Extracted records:
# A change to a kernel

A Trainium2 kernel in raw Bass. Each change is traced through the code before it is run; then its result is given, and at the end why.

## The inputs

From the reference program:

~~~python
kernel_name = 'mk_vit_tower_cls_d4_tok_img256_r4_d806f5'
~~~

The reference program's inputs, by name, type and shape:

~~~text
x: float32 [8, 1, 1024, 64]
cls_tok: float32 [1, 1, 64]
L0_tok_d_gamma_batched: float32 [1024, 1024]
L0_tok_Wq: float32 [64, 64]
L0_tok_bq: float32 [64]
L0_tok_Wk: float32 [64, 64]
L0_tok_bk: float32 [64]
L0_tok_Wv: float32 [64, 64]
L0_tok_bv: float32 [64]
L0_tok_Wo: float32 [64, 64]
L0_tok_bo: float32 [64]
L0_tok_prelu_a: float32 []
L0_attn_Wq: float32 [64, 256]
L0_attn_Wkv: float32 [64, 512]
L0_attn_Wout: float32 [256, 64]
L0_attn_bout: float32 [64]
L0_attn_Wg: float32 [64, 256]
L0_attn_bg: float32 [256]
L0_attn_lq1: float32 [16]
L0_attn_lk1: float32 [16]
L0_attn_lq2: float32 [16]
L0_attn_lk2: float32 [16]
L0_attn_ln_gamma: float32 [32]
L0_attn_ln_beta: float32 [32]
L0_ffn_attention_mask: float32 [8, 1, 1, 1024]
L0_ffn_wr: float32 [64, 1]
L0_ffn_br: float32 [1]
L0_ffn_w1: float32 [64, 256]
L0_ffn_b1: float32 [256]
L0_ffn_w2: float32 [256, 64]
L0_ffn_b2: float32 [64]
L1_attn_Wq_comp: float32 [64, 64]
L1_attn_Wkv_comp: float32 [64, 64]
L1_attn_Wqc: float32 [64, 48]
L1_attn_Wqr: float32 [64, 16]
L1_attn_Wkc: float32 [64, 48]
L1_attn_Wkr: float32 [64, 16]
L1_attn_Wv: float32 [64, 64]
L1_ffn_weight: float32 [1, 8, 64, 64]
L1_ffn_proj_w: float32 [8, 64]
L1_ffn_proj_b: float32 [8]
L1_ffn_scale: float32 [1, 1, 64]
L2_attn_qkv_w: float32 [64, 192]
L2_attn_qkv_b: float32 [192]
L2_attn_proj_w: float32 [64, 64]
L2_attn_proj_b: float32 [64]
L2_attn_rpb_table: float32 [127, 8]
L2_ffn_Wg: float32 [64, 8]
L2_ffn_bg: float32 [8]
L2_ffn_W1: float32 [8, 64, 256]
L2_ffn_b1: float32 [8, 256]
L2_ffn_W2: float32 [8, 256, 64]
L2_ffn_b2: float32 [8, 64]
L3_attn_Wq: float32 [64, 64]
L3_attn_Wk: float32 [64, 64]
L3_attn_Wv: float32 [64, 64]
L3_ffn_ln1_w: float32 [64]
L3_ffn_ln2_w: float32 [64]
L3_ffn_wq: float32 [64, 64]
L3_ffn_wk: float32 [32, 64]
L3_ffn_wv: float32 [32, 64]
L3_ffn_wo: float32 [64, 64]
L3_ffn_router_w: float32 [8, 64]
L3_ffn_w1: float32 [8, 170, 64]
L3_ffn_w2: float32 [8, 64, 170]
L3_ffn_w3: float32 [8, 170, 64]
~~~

...

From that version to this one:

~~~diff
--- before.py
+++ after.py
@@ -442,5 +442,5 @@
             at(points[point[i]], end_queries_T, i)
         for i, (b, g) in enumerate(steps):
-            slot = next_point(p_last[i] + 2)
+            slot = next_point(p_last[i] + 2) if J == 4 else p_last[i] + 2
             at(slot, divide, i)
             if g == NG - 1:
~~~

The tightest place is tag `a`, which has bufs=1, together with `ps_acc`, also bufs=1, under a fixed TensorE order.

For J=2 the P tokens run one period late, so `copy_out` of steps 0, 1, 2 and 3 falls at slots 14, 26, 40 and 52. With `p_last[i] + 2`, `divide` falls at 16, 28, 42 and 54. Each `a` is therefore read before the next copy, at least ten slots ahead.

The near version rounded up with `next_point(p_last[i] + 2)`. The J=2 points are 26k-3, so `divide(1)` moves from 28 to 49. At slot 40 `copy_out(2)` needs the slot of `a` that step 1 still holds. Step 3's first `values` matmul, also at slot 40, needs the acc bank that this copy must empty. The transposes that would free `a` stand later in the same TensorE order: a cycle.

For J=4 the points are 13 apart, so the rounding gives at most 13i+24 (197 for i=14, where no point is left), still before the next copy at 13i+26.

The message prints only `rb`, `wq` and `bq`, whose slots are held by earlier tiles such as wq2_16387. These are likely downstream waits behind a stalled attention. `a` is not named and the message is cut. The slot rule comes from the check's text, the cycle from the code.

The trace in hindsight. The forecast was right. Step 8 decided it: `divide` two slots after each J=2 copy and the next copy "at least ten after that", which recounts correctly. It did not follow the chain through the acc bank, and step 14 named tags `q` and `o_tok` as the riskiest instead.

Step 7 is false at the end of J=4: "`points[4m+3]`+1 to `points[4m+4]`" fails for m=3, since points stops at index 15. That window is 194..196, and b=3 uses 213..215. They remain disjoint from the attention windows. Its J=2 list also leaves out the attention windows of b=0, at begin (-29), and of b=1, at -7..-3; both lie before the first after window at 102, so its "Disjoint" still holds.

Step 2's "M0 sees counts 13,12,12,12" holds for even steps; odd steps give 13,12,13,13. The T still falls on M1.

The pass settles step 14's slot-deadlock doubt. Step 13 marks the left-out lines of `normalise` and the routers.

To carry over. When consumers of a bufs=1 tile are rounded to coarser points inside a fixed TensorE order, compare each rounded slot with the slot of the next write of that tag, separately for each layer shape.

◆ Work instructions
Among the records above, only the lines between the line holding "L1_attn_Wkv_comp: float32 [64, 64]" and the line holding "L2_ffn_b2: float32 [8, 64]", inclusive, are to be output, exactly as written.

◆ Response
L1_attn_Wkv_comp: float32 [64, 64]
L1_attn_Wqc: float32 [64, 48]
L1_attn_Wqr: float32 [64, 16]
L1_attn_Wkc: float32 [64, 48]
L1_attn_Wkr: float32 [64, 16]
L1_attn_Wv: float32 [64, 64]
L1_ffn_weight: float32 [1, 8, 64, 64]
L1_ffn_proj_w: float32 [8, 64]
L1_ffn_proj_b: float32 [8]
L1_ffn_scale: float32 [1, 1, 64]
L2_attn_qkv_w: float32 [64, 192]
L2_attn_qkv_b: float32 [192]
L2_attn_proj_w: float32 [64, 64]
L2_attn_proj_b: float32 [64]
L2_attn_rpb_table: float32 [127, 8]
L2_ffn_Wg: float32 [64, 8]
L2_ffn_bg: float32 [8]
L2_ffn_W1: float32 [8, 64, 256]
L2_ffn_b1: float32 [8, 256]
L2_ffn_W2: float32 [8, 256, 64]
L2_ffn_b2: float32 [8, 64]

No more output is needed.